● Task to carry out: From the material below, copy out each line with the word "completion" in it.
━━━━━━
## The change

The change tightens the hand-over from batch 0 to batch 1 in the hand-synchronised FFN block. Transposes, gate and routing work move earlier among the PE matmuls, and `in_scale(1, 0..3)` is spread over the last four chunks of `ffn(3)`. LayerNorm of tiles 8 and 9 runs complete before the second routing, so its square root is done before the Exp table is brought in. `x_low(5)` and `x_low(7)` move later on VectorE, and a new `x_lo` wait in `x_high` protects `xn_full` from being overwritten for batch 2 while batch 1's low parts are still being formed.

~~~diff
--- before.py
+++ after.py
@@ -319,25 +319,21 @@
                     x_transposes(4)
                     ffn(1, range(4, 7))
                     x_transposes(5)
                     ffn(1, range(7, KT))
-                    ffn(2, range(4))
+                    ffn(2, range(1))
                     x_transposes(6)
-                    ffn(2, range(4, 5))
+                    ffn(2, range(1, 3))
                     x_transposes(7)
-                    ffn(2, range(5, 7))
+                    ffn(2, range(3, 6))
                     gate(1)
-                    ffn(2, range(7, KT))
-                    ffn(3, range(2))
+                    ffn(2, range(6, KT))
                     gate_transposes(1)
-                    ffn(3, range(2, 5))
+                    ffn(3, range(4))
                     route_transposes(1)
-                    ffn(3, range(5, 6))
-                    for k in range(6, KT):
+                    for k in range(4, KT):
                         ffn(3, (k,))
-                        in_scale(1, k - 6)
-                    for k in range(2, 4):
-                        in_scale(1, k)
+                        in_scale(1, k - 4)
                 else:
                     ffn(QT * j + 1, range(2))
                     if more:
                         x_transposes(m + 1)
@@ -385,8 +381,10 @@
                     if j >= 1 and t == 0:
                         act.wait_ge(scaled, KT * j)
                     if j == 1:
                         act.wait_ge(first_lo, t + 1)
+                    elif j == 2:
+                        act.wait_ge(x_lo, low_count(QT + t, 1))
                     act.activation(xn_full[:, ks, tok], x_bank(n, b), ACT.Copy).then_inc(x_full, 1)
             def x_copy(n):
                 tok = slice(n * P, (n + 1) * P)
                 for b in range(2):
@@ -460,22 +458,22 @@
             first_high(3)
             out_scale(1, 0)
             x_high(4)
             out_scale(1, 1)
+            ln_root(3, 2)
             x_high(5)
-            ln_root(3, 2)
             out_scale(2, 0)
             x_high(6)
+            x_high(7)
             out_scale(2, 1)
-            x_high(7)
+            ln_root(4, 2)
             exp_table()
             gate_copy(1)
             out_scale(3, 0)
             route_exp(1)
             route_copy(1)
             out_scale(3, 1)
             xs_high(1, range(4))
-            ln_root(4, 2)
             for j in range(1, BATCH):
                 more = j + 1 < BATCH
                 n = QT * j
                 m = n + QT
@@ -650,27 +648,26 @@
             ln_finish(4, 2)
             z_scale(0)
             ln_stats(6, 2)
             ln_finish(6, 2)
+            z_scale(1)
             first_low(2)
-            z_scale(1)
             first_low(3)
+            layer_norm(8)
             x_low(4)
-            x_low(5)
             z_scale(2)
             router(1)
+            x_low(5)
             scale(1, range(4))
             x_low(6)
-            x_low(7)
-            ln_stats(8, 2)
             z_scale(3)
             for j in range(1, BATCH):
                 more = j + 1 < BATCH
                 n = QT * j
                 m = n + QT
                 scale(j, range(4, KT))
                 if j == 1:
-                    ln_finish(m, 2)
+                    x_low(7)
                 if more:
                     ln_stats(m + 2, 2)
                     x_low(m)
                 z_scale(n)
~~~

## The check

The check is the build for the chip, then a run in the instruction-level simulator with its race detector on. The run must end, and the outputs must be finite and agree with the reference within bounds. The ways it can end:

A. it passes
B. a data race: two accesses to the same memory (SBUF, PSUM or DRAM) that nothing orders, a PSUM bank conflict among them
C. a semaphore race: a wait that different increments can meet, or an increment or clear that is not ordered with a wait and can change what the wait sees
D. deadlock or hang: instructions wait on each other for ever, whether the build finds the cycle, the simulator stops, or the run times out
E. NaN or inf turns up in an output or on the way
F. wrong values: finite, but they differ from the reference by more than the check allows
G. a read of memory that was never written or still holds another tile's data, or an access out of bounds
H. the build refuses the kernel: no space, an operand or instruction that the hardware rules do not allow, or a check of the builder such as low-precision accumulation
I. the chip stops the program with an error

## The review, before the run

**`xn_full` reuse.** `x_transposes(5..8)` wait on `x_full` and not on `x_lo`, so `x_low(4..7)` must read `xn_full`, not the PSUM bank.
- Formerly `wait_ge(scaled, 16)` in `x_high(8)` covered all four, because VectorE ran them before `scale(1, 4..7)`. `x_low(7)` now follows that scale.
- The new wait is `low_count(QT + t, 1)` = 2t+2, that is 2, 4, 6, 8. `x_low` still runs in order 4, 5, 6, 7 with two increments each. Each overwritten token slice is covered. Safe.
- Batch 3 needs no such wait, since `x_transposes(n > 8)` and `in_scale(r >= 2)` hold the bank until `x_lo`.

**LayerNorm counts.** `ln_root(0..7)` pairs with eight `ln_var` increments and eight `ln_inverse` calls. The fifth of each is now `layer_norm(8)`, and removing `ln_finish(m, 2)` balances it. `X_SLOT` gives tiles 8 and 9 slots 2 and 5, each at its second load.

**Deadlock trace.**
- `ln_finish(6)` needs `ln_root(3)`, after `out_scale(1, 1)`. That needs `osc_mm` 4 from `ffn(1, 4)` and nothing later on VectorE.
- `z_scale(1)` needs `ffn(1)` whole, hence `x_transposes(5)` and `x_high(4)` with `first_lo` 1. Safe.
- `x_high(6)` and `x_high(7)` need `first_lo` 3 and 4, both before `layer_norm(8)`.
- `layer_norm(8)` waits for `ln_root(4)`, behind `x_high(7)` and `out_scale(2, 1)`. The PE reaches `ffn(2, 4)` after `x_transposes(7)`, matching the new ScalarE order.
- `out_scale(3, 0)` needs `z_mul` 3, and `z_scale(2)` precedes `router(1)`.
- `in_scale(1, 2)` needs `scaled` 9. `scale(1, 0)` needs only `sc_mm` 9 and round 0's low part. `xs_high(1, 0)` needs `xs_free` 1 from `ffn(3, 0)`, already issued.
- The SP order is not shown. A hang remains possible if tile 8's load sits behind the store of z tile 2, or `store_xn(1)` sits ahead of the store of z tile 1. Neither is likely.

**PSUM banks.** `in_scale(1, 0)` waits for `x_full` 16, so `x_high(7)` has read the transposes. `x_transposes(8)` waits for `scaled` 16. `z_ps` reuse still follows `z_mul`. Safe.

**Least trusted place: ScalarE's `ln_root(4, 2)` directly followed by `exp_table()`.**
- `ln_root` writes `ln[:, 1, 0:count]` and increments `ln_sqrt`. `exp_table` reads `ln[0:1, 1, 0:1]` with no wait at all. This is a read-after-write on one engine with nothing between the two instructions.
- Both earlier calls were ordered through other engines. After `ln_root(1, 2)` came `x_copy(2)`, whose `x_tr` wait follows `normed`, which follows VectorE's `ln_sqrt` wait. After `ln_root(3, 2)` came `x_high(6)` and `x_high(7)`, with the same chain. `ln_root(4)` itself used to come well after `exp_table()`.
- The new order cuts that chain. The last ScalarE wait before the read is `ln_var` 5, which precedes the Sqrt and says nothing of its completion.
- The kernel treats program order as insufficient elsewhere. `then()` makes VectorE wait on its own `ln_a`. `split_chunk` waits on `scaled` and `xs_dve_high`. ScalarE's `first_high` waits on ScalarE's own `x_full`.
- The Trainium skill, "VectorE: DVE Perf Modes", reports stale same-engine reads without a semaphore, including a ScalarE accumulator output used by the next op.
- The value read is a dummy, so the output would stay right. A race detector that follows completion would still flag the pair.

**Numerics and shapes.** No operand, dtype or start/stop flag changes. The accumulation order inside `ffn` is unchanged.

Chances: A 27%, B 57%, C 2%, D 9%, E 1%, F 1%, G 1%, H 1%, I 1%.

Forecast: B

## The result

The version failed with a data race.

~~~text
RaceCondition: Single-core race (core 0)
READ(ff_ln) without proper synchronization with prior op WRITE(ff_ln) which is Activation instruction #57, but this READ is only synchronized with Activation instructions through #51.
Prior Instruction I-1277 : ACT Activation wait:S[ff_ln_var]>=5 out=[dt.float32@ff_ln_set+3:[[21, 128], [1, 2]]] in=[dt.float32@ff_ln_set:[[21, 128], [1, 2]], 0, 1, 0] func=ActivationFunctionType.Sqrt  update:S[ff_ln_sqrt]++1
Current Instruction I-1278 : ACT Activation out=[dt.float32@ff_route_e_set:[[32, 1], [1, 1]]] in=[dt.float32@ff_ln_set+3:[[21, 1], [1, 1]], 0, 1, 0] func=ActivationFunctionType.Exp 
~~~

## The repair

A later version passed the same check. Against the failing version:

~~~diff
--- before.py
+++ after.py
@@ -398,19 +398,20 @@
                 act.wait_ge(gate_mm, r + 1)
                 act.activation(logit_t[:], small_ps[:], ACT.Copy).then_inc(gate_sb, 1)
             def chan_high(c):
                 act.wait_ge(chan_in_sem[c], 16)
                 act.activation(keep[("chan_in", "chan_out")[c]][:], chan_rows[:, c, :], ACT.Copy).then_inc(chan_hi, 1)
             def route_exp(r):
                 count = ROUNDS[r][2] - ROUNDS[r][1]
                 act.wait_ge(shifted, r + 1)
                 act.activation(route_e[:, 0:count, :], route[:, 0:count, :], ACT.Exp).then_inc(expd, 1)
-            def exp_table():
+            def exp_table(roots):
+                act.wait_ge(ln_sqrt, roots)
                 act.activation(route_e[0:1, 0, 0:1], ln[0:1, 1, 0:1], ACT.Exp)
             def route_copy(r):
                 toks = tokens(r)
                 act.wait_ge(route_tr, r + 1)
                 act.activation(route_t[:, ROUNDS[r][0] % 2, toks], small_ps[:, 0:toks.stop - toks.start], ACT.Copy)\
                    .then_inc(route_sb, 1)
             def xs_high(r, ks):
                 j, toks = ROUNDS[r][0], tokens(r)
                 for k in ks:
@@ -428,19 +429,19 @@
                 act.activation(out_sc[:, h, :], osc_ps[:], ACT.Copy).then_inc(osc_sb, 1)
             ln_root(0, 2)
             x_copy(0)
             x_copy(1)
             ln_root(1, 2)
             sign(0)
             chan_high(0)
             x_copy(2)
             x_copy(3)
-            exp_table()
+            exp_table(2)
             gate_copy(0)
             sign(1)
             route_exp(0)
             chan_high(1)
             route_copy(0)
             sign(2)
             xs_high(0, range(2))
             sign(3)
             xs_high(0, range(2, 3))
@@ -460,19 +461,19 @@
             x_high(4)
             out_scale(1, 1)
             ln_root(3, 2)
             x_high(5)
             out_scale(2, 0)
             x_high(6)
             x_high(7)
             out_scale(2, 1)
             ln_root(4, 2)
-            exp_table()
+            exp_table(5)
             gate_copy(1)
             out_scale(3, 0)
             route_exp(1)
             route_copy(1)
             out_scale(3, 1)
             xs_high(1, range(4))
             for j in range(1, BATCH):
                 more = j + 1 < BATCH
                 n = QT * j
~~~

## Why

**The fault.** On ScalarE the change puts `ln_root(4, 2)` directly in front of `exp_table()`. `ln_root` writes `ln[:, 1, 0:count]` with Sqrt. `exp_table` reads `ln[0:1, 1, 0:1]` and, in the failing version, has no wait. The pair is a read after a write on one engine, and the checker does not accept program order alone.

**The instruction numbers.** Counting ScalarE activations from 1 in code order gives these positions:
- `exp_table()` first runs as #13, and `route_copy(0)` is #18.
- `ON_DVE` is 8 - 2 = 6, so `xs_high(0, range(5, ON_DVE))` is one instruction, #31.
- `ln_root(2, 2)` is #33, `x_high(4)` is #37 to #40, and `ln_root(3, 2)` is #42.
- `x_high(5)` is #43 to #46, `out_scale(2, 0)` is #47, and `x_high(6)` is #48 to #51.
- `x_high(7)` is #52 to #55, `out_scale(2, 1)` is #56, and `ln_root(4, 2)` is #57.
━━━━━━
● Response:
- The new order cuts that chain. The last ScalarE wait before the read is `ln_var` 5, which precedes the Sqrt and says nothing of its completion.
- The value read is a dummy, so the output would stay right. A race detector that follows completion would still flag the pair.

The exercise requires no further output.